I’ve been thinking about them both lately. I’ve been hoping that the days will stretch on endlessly, the mothering will just shape-shift into some kind of form that I can still cling to even when they’re not here. I’m not ready to let them go, not eager for that kind of solitude. I’ve been trying to cast every moment in bronze, and not let them slip through my fingers.
Comments: 18
Jennifer Wolfe
August 30, 2012Now that’s a great attitude, Jeanne! Yet I can’t imagine my daughter having a serious boyfriend yet, let along having children. Yikes!
Jeanne Medina
August 27, 2012Every time I start to get panicky about this, I remind myself I’m only going to get a short break (if that), and it will be time for grandchildren! Woohoo!
Army of Moms
August 23, 2012I have been feeling this way too. One in 8th grade and one in 5th. Where did the time go?
Jennifer Wolfe
August 24, 2012I hope the time went to the right places, and that I’ve done the right things for my kids…
Becky Jane
August 22, 2012I’ve sent 8 of my kids out into the world and have 3 left at home. It never gets easy. Surprisingly, these last 3 are the hardest to let go of. S is in 11th grade, driving, and hanging out with her friends more than me…she used to be my best friend and we did everything together. I love to see my children spread their wings, but it makes this mama heart lonely. HUGS
Jennifer Wolfe
August 24, 2012Wow Becky – I could learn a lot from you!I guess no matter how many times you go through this with your kids, each one breaks your heart just a little bit more.
Carla Karam
August 21, 2012Jennifer… all I can say is that with your love and strength you have taught your children and have prepared them well… if you have done this… well we as mommies must trust ourselves and trust that they will do the best they can… the rest is up to them and God’s plans. Grace, peace and blessings, Carla
Jennifer Wolfe
August 21, 2012Thanks, Carla. I like to think I’ve prepared them…kind of like our final grade in a way, I guess? I do know they will do their best, they will make mistakes, but that’s how they will learn.
Courtney G
August 21, 2012It does go fast. Just got back from #4’s University graduation, and I still call them “kids”, even though they are all far from it. All of those years don’t really die in your mind.
Jennifer Wolfe
August 21, 2012I like your thinking, Courtney – the years will never ‘die’ in my mind; I hold on to the sweet memories and hope for more!
Susan Liberatore
August 21, 2012It is so sad isn’t it? My MIL is always telling me that the time spent with the children while they are young is the best time of a woman’s life. I’m trying to appreciate every moment!

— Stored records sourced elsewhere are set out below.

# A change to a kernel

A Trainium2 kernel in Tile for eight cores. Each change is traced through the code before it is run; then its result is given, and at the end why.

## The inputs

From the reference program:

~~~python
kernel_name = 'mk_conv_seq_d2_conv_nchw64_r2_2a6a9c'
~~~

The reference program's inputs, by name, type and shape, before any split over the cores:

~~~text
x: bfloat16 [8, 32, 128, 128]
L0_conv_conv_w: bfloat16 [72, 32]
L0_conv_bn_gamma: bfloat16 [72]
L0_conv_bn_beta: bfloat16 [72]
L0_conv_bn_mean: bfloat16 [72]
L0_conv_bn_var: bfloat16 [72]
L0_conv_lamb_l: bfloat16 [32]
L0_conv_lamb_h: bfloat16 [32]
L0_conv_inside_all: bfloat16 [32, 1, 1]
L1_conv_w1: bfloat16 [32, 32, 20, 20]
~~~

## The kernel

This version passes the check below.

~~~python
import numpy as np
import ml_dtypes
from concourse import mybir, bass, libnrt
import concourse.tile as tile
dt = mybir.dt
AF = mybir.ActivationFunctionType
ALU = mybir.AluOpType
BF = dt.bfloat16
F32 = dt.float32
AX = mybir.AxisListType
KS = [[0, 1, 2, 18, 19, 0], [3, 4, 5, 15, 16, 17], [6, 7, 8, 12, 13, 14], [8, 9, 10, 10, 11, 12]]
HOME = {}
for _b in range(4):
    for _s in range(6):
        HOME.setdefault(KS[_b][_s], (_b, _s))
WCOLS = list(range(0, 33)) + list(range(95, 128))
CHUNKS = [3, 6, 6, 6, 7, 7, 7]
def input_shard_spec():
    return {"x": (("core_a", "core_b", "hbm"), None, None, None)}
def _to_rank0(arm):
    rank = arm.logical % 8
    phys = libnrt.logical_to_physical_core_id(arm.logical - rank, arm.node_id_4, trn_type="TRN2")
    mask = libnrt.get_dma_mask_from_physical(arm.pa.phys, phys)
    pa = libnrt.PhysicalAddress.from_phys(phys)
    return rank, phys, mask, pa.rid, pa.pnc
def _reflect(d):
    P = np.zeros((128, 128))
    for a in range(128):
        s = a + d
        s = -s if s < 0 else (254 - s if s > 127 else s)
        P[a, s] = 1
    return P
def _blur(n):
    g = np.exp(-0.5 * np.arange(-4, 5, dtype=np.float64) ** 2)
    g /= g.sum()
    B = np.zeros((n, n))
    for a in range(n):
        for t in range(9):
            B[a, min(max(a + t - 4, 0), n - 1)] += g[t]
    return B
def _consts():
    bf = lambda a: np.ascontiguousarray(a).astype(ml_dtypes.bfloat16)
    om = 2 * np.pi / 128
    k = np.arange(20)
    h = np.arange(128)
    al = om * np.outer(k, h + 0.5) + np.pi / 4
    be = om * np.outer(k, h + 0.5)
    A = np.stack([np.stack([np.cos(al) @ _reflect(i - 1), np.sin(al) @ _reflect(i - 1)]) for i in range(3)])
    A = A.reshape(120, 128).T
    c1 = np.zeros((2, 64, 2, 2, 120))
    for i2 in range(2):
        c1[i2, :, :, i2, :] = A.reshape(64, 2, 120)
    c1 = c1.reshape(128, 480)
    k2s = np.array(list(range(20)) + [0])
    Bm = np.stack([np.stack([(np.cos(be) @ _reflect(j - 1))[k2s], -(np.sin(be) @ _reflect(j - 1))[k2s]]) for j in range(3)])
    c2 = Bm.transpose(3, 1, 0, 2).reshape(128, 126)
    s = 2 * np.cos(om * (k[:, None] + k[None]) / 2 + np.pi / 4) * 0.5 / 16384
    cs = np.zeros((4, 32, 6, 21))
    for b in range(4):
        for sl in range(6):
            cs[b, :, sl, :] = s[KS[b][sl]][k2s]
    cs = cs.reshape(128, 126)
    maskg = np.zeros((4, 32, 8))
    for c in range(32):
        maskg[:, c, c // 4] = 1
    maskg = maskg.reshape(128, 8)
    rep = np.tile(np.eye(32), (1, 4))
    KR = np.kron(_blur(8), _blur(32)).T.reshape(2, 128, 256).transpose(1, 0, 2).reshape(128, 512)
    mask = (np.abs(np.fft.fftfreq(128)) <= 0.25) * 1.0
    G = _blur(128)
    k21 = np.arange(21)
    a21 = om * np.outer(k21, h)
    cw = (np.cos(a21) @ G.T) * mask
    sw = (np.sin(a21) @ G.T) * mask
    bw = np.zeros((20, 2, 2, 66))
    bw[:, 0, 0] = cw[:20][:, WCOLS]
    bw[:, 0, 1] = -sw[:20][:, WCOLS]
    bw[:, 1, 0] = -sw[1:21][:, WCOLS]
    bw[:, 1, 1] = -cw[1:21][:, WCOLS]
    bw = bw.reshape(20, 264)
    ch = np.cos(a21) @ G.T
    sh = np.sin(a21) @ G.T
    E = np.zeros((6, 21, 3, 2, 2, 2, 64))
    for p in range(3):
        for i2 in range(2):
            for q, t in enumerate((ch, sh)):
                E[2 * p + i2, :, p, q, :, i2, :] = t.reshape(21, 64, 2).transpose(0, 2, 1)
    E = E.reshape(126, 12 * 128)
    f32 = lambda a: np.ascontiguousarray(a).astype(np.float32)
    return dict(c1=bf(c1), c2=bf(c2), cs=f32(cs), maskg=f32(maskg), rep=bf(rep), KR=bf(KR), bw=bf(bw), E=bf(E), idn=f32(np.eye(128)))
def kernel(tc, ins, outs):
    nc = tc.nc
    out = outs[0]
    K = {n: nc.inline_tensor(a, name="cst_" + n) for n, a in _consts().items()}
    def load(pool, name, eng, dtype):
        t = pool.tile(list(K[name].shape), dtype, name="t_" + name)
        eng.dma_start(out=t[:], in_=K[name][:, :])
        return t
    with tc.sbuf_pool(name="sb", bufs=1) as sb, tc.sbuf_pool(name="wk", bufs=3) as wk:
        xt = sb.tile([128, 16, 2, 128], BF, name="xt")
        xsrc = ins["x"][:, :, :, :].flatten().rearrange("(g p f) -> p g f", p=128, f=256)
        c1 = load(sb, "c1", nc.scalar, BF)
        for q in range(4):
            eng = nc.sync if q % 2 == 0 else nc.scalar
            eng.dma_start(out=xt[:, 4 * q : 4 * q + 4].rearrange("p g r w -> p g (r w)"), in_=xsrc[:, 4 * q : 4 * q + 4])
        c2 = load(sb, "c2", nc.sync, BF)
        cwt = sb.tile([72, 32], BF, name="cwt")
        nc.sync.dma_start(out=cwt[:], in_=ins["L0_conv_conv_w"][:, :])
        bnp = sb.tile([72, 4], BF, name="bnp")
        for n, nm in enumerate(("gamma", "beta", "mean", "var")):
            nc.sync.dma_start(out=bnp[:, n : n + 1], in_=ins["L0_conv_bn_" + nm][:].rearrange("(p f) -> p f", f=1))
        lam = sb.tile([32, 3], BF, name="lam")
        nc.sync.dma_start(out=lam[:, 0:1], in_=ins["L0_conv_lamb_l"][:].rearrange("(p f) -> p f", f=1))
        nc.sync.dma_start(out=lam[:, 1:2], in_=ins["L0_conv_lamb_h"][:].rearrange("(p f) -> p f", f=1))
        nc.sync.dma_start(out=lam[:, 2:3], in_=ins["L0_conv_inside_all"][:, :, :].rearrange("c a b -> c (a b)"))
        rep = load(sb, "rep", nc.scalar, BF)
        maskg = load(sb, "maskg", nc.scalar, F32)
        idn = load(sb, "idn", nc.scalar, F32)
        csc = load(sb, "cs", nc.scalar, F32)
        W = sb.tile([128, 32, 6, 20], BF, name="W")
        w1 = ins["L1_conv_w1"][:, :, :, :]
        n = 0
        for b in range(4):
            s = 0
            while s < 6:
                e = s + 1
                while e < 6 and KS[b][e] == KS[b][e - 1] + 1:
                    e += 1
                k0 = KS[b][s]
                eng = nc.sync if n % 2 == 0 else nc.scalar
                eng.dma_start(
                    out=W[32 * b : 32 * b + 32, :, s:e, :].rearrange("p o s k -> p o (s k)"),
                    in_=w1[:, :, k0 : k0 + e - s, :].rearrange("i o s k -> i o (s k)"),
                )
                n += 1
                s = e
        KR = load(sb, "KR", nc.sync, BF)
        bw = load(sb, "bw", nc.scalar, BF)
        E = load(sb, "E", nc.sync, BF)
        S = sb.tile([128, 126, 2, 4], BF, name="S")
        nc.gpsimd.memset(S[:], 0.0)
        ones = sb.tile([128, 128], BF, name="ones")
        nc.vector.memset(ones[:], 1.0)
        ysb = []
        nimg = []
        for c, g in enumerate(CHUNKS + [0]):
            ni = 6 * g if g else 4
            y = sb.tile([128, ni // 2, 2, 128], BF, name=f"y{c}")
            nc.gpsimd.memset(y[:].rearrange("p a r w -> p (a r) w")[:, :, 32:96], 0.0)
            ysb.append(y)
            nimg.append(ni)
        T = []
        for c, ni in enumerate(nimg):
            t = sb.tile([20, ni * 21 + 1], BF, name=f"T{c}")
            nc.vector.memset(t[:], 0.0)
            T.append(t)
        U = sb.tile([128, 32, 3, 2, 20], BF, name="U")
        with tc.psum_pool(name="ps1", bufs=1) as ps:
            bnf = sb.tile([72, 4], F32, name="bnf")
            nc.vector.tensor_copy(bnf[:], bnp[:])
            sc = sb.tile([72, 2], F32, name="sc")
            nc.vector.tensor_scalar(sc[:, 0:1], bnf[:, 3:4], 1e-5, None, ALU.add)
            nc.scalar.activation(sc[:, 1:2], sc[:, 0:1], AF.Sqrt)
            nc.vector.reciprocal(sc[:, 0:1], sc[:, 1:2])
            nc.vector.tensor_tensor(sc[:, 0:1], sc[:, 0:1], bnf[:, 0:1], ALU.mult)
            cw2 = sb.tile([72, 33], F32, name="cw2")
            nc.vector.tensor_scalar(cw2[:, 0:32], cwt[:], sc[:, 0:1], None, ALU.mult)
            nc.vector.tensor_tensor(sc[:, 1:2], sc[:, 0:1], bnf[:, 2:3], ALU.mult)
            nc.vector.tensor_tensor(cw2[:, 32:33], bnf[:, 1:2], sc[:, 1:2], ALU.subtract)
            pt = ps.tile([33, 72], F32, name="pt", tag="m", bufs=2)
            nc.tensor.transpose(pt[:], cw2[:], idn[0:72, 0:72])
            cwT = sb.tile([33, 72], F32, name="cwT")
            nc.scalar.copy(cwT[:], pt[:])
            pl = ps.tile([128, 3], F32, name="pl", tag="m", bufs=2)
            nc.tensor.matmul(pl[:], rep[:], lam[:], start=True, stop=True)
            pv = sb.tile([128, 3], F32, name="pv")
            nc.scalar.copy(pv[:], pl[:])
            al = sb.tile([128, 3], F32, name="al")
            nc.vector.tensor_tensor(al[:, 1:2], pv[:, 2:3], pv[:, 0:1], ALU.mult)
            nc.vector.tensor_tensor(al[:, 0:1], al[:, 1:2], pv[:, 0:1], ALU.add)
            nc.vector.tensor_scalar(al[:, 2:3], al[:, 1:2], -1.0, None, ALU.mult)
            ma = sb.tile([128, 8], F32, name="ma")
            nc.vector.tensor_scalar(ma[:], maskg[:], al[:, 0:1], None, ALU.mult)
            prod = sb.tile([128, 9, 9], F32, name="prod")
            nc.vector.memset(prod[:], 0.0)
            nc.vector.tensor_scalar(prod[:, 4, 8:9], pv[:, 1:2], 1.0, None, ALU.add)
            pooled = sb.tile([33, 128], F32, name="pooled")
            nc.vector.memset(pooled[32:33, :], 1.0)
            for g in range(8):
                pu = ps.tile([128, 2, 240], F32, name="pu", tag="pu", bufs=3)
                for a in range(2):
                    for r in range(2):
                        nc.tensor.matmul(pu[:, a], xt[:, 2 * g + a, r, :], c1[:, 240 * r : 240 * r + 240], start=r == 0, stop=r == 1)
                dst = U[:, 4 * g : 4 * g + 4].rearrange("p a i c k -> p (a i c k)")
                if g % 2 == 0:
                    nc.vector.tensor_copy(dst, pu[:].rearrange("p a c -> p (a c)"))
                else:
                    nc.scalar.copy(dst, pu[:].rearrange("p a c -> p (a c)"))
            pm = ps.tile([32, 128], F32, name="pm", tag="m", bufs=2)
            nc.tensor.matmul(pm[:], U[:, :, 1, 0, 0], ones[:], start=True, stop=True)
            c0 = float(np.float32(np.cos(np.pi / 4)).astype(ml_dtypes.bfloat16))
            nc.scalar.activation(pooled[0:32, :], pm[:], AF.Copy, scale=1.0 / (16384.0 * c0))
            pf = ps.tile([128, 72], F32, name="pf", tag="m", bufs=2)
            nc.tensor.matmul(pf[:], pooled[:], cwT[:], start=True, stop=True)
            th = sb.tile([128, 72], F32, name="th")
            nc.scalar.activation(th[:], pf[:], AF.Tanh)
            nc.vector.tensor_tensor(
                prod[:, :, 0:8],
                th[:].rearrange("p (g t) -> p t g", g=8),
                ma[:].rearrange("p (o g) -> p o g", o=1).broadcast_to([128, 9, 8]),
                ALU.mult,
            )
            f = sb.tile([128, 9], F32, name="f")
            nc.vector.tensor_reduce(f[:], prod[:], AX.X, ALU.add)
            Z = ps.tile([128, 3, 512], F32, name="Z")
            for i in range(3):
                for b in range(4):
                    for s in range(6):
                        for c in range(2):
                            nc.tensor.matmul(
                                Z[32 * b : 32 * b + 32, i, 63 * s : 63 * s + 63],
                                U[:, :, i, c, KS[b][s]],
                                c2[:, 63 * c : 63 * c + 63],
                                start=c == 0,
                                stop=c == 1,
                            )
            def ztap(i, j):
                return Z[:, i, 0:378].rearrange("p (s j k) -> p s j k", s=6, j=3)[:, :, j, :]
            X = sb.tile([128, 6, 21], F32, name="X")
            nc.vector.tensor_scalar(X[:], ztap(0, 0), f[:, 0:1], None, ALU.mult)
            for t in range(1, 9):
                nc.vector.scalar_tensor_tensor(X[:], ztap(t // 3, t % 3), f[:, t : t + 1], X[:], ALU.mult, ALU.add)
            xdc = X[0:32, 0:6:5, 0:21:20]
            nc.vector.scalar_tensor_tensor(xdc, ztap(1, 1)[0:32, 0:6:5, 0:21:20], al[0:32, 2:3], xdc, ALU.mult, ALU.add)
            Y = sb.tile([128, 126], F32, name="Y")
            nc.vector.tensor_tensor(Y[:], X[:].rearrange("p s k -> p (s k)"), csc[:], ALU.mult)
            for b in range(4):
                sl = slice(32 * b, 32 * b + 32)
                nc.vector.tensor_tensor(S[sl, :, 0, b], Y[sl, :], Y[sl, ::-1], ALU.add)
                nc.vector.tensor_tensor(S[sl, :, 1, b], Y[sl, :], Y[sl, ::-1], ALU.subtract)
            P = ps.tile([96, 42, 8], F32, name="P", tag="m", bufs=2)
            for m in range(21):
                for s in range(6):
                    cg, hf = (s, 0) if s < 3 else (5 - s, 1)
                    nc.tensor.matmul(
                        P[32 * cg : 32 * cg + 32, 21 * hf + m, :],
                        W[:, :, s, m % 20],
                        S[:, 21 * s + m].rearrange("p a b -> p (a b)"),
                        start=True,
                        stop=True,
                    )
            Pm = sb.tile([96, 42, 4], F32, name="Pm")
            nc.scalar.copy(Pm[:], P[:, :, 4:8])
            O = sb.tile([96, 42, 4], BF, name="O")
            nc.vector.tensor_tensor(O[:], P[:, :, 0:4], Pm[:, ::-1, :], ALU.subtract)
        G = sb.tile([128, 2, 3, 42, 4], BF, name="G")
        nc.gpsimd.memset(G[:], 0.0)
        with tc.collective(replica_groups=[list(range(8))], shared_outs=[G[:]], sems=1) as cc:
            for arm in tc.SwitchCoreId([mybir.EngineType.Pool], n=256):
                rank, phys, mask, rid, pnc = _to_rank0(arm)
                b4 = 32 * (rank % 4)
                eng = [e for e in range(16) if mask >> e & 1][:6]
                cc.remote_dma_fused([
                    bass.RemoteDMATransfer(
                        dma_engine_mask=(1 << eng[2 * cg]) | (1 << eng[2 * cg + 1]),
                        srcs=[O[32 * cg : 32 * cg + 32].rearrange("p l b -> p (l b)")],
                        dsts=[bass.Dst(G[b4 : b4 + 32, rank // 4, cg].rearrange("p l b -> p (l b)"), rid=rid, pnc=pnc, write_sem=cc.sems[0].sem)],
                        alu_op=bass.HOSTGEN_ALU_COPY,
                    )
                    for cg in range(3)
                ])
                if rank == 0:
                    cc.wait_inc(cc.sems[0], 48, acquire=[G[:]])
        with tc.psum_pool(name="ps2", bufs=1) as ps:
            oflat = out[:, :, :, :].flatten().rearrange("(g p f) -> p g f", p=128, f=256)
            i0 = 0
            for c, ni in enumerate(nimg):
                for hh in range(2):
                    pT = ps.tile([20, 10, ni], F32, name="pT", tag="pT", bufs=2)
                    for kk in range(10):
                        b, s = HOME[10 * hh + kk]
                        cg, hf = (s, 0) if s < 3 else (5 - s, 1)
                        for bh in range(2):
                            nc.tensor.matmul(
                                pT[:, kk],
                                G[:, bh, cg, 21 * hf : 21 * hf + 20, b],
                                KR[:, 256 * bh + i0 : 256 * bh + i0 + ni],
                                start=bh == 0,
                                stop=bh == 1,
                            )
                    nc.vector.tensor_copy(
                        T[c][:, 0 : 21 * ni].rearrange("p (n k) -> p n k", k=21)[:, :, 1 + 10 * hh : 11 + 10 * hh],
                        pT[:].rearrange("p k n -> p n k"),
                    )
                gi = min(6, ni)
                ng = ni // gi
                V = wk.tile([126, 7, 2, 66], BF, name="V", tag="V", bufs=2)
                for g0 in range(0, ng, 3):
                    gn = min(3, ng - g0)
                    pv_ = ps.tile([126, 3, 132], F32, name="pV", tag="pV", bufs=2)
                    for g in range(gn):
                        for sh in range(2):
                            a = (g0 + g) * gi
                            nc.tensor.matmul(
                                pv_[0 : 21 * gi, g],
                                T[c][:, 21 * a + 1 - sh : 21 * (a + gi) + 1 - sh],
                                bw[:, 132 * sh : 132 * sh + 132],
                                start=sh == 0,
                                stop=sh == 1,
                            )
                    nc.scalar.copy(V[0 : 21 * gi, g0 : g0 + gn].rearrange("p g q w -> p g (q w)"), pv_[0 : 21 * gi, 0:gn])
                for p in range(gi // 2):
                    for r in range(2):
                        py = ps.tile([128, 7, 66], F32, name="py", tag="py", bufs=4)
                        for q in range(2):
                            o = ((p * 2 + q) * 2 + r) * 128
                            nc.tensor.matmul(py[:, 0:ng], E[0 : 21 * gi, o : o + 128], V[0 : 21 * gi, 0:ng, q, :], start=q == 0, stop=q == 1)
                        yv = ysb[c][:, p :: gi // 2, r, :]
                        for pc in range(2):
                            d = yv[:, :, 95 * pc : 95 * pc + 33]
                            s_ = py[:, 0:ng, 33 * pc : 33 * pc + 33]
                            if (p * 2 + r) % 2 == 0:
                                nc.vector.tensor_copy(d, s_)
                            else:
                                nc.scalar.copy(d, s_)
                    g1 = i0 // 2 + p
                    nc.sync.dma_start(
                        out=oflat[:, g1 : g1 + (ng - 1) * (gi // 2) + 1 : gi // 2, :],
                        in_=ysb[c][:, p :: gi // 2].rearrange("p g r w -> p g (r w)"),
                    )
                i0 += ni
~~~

And my oldest starts high school in the fall. I swear I brought her home from the hospital yesterday??
Jennifer Wolfe
August 21, 2012It is sad – but also exciting to see them becoming the humans you always hoped they would be.
ReviewsSheROTE Pamela R
August 20, 2012how time flies—this is a beautiful photo!
Jennifer Wolfe
August 21, 2012Thanks, Pamela. It’s from the Norton Simon Museum in Pasadena, CA – have you been there?
mail4rosey
August 20, 2012Ah, looks like a lot of us are in the same boat. I posted a link about the exact same thing today because I took my son out of state last weekend to go to college. It is a bittersweet thing, and they do leave home so very fast! I loved your write-up.
Jennifer Wolfe
August 21, 2012Rosey, thank you! I can’t imagine what taking her to college will feel like…and out of state? That’s hard!
Michael Ann
August 19, 2012Oh Jennifer, this got me all teary! I’ve been doing this same exact thing. I guess it’s because school is starting next week and it just lends itself to these kinds of thoughts. Well, and my oldest is starting high school so it is the “last stretch” before he leaves home. I feel very sad. You wrote it so perfectly here.
Jennifer Wolfe
August 21, 2012Michael Ann, I’m sorry I made you cry :(. This time of year is truly bittersweet – good luck with the first few days!